The same occurs with other technologies such as those developed by Elon Musk’s Neuralink, which a few weeks ago managed to get a quadriplegic person to give orders to a computer, from a device connected to his brain, and another blind person who could see from a kind of camera also connected to their brain, anticipating that in a short time communication with machines and with other people will be connecting their own brains.
Like computers, the Internet and smartphones before, artificial intelligence will quickly enter all areas of our lives. In fact, accessing it is easy and cheap. The truly scarce thing will be knowing how to take advantage of it. In the immediate future, the great gap that students and professionals will suffer will be between those who know how to interact with artificial intelligence, ask questions, think with the tool, write good prompts, and those who do not.
Prompting (writing instructions) is the way we interact with artificial intelligence, in fact prompting or prompting engineer is already a profession. To write good prompts, which help create or discover valuable things with AI, critical and logical thinking is needed (scientific, mathematical, computational, literary).

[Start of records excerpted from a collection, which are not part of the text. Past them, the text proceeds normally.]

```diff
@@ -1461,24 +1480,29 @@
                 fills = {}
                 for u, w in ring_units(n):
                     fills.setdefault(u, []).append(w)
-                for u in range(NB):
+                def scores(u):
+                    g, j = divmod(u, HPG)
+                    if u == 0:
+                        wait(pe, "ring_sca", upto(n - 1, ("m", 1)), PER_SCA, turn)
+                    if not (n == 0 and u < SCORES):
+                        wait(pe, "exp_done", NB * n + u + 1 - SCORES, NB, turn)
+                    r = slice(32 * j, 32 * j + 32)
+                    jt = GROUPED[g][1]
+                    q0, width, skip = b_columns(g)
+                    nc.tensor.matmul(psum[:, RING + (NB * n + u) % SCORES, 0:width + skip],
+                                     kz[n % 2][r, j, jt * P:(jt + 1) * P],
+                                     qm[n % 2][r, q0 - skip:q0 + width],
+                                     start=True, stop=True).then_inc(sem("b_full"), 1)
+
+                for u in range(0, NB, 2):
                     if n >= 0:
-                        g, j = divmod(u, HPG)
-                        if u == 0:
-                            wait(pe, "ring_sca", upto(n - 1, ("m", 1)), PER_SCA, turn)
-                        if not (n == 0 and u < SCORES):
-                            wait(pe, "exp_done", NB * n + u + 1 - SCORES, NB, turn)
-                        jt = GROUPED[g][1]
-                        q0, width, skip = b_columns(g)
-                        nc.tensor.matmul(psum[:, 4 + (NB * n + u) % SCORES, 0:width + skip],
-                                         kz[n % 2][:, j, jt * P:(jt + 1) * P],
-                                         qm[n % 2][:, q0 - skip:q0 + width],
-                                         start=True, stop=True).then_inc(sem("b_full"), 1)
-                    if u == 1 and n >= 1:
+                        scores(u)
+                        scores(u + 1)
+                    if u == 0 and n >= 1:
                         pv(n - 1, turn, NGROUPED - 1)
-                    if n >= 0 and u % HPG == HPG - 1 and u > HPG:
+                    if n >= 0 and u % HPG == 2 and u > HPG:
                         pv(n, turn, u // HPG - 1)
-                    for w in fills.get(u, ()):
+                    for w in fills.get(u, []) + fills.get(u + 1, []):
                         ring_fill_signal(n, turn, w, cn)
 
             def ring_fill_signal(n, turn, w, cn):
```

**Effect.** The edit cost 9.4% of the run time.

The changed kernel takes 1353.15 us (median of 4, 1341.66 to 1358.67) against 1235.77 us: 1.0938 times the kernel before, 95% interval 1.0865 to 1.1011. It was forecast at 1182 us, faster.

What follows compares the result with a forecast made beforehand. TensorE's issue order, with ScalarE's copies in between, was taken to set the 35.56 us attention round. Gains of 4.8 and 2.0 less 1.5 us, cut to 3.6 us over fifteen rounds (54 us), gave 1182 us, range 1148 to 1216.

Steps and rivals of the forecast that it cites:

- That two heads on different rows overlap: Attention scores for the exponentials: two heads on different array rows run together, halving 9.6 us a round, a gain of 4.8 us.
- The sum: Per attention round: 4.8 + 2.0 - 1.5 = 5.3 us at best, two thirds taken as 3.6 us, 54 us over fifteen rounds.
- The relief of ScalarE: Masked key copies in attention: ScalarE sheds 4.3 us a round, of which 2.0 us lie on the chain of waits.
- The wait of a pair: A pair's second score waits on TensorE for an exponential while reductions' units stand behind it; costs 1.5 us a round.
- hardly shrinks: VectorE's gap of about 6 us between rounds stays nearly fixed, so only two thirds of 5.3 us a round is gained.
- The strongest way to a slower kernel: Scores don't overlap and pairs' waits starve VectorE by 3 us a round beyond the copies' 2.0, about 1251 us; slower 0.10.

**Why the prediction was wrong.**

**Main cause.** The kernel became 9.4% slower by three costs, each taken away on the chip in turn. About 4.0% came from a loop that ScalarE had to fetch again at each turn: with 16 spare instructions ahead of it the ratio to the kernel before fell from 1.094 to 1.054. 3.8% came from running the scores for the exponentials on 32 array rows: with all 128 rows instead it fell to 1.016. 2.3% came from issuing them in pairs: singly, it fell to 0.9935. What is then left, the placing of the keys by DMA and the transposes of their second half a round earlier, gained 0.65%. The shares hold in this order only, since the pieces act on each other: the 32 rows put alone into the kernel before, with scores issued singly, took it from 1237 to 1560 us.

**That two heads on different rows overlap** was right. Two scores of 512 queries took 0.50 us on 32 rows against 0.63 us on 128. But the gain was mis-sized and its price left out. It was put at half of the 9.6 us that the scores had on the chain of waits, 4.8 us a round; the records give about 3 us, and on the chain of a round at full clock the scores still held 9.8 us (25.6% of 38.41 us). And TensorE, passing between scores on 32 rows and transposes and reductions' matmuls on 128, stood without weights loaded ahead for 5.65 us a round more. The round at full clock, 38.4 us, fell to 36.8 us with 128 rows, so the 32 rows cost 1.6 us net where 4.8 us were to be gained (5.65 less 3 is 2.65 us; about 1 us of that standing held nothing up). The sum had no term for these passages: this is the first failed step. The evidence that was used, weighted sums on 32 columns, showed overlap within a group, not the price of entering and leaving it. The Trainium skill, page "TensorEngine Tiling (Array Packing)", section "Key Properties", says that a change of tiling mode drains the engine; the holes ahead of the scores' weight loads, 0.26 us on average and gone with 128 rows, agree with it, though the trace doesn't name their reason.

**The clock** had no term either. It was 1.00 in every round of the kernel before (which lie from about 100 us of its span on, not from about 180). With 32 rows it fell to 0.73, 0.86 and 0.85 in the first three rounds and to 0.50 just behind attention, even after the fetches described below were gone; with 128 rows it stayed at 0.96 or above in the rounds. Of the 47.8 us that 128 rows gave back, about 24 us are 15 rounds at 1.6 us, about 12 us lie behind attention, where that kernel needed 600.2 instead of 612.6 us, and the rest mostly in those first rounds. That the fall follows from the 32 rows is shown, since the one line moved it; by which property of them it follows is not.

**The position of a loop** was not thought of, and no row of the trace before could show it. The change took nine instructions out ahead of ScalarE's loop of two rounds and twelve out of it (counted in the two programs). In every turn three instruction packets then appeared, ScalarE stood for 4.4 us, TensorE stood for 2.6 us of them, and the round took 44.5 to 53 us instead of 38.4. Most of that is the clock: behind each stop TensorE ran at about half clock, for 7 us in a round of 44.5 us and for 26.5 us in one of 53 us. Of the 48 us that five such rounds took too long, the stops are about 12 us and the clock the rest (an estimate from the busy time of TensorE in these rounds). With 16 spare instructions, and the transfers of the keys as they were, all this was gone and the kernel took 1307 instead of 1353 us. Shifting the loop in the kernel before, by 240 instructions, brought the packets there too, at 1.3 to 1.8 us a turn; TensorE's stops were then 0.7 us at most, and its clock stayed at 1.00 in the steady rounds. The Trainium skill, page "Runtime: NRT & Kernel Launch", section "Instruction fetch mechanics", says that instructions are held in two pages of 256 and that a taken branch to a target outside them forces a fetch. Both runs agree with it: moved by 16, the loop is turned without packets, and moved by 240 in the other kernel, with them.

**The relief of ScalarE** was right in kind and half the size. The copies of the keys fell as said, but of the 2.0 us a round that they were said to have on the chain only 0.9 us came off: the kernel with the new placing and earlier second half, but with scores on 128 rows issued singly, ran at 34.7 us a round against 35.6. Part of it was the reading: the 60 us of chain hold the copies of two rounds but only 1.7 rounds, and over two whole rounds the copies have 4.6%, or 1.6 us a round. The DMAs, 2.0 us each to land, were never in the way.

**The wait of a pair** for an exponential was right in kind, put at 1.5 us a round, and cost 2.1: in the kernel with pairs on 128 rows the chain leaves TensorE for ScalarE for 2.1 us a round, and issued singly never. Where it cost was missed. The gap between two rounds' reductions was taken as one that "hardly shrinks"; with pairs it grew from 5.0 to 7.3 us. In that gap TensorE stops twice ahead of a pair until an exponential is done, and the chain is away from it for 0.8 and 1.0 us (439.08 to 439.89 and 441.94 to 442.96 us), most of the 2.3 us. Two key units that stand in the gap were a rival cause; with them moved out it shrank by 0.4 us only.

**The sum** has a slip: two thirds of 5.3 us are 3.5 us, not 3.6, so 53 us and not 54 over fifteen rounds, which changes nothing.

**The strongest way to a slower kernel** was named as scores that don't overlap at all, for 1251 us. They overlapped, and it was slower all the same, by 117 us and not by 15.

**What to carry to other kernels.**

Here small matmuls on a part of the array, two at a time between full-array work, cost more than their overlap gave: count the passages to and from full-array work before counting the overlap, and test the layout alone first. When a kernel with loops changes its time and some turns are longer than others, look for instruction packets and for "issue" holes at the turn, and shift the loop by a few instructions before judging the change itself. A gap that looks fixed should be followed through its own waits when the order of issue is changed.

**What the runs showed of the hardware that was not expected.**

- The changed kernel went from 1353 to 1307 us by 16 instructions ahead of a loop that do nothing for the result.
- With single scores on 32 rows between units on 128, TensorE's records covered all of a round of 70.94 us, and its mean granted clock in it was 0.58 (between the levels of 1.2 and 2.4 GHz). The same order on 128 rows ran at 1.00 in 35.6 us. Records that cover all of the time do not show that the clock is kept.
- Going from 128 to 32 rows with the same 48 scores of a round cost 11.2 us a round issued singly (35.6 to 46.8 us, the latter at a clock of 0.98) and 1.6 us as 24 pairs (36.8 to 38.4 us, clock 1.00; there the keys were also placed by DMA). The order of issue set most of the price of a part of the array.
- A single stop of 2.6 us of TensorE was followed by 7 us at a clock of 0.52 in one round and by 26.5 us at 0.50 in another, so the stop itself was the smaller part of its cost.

A well-trained head with the support of artificial intelligence will create unbeatable differences, and not only to do better tasks in school but to research in science, design in architecture or engineering, program software, discover the cause of diseases, create new medicines, or write legal or journalistic texts, many times without needing to be specialists and with answers in seconds for jobs that would take weeks and months.
In schools, the cell phone can be a powerful, massive and very economical interface to get started in learning based on artificial intelligence.
Almost all children have phones, their parents need them connected, and artificial intelligence is available for free or almost free. Children have AI at their fingertips and more than half are already using it normally.
ChatGPT on the cell phone can function as an assistant, a tutor or a private teacher to whom to ask or comment, something that the AI responds to better and better because it is trained with our questions to be increasingly personalized. Imagine a teacher who is supported by AI on the cell phone of each of his forty students, to resolve doubts or give feedback, so the teacher concentrates on guiding the exploration of a subject, energizing an activity and supporting the least advantaged students. . In places where teachers are lacking, this technology can provide an invaluable service.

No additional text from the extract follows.